RECORDS PROVIDED:
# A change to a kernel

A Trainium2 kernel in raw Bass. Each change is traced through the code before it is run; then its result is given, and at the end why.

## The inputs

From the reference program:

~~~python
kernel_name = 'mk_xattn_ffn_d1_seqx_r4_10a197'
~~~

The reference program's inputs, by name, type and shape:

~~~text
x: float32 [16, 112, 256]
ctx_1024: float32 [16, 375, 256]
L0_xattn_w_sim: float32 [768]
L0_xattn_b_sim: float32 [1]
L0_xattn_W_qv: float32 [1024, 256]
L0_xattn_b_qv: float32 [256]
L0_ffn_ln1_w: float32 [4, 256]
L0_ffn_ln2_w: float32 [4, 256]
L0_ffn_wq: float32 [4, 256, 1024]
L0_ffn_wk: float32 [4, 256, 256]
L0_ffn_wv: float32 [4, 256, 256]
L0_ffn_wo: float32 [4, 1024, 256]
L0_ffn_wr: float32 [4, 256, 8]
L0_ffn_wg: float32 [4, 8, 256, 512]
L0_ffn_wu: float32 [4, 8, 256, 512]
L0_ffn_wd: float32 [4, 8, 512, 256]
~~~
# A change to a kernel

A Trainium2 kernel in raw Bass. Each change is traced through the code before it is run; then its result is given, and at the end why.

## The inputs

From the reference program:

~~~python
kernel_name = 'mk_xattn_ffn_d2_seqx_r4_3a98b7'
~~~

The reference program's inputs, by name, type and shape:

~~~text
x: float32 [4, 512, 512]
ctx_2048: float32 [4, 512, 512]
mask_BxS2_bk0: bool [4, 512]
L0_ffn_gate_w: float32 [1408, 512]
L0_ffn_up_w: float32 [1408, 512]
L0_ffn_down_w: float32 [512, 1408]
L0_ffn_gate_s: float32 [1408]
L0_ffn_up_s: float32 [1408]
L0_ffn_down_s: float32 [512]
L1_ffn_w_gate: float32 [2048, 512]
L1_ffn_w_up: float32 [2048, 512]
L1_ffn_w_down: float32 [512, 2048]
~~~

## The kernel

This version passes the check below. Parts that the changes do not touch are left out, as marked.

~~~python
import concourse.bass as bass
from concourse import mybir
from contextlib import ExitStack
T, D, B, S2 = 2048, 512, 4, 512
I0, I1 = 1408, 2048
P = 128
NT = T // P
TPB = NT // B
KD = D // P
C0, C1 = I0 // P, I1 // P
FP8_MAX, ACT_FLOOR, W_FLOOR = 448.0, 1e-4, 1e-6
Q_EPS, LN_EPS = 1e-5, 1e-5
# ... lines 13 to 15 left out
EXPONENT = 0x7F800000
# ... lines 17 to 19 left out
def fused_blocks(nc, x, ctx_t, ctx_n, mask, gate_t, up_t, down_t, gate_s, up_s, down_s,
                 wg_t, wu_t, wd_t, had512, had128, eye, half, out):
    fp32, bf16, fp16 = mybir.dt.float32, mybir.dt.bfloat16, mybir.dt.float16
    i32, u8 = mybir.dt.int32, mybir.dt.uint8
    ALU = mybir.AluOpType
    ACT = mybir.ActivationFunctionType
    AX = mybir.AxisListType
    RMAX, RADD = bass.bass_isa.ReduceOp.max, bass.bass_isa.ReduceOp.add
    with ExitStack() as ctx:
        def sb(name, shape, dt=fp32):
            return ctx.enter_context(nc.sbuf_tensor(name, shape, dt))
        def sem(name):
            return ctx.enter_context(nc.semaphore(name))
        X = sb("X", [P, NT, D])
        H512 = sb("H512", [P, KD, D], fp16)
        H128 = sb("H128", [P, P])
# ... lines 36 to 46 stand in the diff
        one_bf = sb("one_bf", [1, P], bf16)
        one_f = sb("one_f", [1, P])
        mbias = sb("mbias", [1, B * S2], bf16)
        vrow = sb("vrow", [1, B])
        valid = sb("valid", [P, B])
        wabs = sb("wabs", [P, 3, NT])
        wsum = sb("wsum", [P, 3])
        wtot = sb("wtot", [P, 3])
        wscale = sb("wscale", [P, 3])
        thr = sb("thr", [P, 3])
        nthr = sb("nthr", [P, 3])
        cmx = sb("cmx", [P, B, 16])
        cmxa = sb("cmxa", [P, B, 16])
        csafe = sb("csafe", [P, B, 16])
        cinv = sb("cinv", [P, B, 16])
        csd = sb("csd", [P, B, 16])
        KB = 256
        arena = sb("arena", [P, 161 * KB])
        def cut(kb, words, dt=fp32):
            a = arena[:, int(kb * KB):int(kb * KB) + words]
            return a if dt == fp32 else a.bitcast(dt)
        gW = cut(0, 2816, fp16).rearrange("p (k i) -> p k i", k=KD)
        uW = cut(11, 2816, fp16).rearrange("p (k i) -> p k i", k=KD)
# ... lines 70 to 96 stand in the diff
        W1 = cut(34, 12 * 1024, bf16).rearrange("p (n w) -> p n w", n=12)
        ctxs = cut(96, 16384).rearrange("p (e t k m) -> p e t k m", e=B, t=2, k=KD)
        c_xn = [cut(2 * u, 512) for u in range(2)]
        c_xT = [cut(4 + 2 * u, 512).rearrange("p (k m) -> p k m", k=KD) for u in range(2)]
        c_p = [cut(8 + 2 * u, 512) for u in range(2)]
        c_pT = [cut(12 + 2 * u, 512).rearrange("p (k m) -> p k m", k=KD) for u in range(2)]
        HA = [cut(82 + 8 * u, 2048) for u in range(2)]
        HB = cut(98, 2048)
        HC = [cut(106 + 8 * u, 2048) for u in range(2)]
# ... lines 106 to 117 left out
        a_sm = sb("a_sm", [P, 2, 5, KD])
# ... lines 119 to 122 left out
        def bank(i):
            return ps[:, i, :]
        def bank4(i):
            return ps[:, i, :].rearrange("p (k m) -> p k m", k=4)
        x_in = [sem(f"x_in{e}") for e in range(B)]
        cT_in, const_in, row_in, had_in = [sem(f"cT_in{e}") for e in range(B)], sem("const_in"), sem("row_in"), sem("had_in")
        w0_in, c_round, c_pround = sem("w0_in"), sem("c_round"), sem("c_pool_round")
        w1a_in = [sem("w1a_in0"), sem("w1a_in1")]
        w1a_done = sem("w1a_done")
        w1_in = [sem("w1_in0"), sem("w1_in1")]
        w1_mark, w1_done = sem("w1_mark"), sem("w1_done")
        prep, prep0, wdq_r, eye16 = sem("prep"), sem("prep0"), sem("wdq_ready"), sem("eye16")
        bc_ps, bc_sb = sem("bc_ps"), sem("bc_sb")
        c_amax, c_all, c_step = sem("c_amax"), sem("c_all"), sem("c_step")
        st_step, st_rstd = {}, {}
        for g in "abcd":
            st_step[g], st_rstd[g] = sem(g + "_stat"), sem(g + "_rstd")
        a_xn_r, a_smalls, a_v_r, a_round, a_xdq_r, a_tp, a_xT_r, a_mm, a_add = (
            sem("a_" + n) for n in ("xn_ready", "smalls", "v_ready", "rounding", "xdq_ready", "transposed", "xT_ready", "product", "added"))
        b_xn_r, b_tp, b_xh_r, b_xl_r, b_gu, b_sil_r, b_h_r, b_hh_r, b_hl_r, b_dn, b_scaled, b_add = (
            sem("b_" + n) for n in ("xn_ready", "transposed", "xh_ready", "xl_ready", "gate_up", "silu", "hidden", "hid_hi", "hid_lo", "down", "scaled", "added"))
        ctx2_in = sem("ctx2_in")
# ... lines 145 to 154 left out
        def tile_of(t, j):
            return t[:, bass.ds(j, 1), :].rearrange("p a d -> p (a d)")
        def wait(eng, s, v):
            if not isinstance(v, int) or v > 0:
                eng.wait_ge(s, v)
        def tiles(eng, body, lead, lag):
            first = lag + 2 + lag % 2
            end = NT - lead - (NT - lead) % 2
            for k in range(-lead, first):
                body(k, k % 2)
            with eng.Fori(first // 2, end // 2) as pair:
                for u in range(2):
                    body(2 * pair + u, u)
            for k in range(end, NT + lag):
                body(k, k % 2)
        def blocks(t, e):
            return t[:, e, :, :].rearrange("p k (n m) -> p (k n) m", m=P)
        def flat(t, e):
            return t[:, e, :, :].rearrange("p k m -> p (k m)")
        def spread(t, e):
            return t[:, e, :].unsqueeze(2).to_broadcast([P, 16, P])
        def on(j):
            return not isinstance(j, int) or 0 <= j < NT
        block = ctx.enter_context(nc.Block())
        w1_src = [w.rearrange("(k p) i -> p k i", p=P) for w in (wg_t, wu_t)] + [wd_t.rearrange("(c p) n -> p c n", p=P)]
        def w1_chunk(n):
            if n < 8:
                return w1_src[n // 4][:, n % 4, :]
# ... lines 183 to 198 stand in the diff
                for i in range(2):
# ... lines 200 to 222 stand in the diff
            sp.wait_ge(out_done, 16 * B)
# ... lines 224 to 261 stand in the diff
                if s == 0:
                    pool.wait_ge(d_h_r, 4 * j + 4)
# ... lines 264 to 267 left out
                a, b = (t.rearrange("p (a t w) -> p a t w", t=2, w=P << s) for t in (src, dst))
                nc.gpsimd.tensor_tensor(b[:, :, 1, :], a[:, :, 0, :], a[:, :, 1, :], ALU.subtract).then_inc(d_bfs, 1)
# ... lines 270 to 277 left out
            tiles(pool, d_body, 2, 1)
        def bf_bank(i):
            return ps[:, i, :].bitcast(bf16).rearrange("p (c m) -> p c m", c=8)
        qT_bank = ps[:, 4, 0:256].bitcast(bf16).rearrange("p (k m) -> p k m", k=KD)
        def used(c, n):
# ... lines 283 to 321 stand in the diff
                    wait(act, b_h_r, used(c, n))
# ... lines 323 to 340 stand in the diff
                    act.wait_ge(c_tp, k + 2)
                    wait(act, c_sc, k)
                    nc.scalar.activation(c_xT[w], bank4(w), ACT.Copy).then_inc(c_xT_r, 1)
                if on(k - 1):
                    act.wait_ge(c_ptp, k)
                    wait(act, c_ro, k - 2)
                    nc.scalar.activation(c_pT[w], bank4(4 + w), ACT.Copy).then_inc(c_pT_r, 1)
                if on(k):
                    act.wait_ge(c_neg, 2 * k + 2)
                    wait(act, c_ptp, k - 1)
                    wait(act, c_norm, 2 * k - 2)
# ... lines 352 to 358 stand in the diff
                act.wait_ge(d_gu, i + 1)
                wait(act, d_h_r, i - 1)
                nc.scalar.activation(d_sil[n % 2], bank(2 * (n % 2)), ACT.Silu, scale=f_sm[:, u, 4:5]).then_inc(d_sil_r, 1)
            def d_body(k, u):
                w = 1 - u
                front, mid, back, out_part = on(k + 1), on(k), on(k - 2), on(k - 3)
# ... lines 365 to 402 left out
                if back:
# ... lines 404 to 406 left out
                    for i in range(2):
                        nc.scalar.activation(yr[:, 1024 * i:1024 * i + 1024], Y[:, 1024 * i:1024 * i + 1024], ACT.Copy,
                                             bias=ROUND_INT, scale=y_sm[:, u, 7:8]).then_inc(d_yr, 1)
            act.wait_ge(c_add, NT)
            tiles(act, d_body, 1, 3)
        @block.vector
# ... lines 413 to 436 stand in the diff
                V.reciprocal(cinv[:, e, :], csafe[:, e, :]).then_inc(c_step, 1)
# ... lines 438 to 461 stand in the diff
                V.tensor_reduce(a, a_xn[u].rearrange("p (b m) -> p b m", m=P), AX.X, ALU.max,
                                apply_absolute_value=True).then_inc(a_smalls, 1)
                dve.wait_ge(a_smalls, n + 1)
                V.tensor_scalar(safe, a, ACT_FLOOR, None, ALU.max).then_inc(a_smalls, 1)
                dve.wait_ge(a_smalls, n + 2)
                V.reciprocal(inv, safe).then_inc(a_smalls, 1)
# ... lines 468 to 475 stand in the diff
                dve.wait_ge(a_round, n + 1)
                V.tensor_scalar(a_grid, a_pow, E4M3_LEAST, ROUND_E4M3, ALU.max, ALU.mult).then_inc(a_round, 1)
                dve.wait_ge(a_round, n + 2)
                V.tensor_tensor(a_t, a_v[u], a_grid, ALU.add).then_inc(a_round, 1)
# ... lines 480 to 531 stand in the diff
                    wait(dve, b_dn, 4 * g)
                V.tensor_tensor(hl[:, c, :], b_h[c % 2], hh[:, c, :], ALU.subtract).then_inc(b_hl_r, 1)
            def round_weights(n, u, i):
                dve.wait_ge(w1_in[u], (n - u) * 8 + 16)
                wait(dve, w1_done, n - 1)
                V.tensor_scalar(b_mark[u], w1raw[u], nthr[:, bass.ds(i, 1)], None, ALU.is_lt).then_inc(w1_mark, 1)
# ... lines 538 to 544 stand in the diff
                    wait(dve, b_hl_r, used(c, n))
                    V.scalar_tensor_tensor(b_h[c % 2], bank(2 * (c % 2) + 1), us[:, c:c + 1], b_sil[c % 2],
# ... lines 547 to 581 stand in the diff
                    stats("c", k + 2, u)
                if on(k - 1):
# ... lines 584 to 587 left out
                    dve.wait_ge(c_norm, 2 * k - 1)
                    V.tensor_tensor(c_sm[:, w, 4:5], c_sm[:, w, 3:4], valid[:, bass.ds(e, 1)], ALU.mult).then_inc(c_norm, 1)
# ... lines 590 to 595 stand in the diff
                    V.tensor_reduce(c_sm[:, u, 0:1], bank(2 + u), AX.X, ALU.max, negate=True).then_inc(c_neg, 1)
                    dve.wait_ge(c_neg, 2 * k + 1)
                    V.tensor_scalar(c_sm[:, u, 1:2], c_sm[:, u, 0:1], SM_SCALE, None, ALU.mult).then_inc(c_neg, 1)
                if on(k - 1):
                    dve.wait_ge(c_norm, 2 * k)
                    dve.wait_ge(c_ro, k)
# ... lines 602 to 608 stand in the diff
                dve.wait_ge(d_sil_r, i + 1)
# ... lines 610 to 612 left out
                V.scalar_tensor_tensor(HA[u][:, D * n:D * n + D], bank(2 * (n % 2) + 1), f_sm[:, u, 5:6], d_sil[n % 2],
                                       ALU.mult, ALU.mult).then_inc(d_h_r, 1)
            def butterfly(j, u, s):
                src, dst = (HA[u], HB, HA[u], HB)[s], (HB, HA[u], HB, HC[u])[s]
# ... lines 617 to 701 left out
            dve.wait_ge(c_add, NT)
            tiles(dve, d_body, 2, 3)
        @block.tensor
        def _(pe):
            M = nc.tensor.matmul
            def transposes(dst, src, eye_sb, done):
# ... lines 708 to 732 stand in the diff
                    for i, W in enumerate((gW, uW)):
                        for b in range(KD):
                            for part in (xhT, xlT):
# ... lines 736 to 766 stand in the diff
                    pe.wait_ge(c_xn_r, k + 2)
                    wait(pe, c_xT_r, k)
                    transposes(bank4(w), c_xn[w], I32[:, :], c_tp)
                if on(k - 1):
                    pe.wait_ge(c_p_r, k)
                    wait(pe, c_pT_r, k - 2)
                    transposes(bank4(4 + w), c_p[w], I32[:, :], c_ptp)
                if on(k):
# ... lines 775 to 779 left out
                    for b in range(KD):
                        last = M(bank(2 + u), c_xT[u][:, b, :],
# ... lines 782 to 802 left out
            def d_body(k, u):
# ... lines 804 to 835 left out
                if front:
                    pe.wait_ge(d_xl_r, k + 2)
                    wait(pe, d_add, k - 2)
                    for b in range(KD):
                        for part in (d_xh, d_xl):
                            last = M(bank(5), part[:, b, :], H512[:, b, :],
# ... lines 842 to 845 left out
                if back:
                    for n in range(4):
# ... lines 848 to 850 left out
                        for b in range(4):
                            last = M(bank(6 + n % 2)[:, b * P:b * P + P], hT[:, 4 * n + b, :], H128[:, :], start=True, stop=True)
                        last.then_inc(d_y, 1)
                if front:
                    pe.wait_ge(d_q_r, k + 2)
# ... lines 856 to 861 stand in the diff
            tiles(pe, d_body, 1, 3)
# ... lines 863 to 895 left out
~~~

WHAT YOU NEED TO DO: What you give back should be only the lines of the records above, starting at the line with "return t[:, e, :].unsqueeze(2).to_broadcast([P, 16, P])" and ending at the line with "act.wait_ge(c_ptp, k)", restated word for word.

TASK RESPONSE:
            return t[:, e, :].unsqueeze(2).to_broadcast([P, 16, P])
        def on(j):
            return not isinstance(j, int) or 0 <= j < NT
        block = ctx.enter_context(nc.Block())
        w1_src = [w.rearrange("(k p) i -> p k i", p=P) for w in (wg_t, wu_t)] + [wd_t.rearrange("(c p) n -> p c n", p=P)]
        def w1_chunk(n):
            if n < 8:
                return w1_src[n // 4][:, n % 4, :]
# ... lines 183 to 198 stand in the diff
                for i in range(2):
# ... lines 200 to 222 stand in the diff
            sp.wait_ge(out_done, 16 * B)
# ... lines 224 to 261 stand in the diff
                if s == 0:
                    pool.wait_ge(d_h_r, 4 * j + 4)
# ... lines 264 to 267 left out
                a, b = (t.rearrange("p (a t w) -> p a t w", t=2, w=P << s) for t in (src, dst))
                nc.gpsimd.tensor_tensor(b[:, :, 1, :], a[:, :, 0, :], a[:, :, 1, :], ALU.subtract).then_inc(d_bfs, 1)
# ... lines 270 to 277 left out
            tiles(pool, d_body, 2, 1)
        def bf_bank(i):
            return ps[:, i, :].bitcast(bf16).rearrange("p (c m) -> p c m", c=8)
        qT_bank = ps[:, 4, 0:256].bitcast(bf16).rearrange("p (k m) -> p k m", k=KD)
        def used(c, n):
# ... lines 283 to 321 stand in the diff
                    wait(act, b_h_r, used(c, n))
# ... lines 323 to 340 stand in the diff
                    act.wait_ge(c_tp, k + 2)
                    wait(act, c_sc, k)
                    nc.scalar.activation(c_xT[w], bank4(w), ACT.Copy).then_inc(c_xT_r, 1)
                if on(k - 1):
                    act.wait_ge(c_ptp, k)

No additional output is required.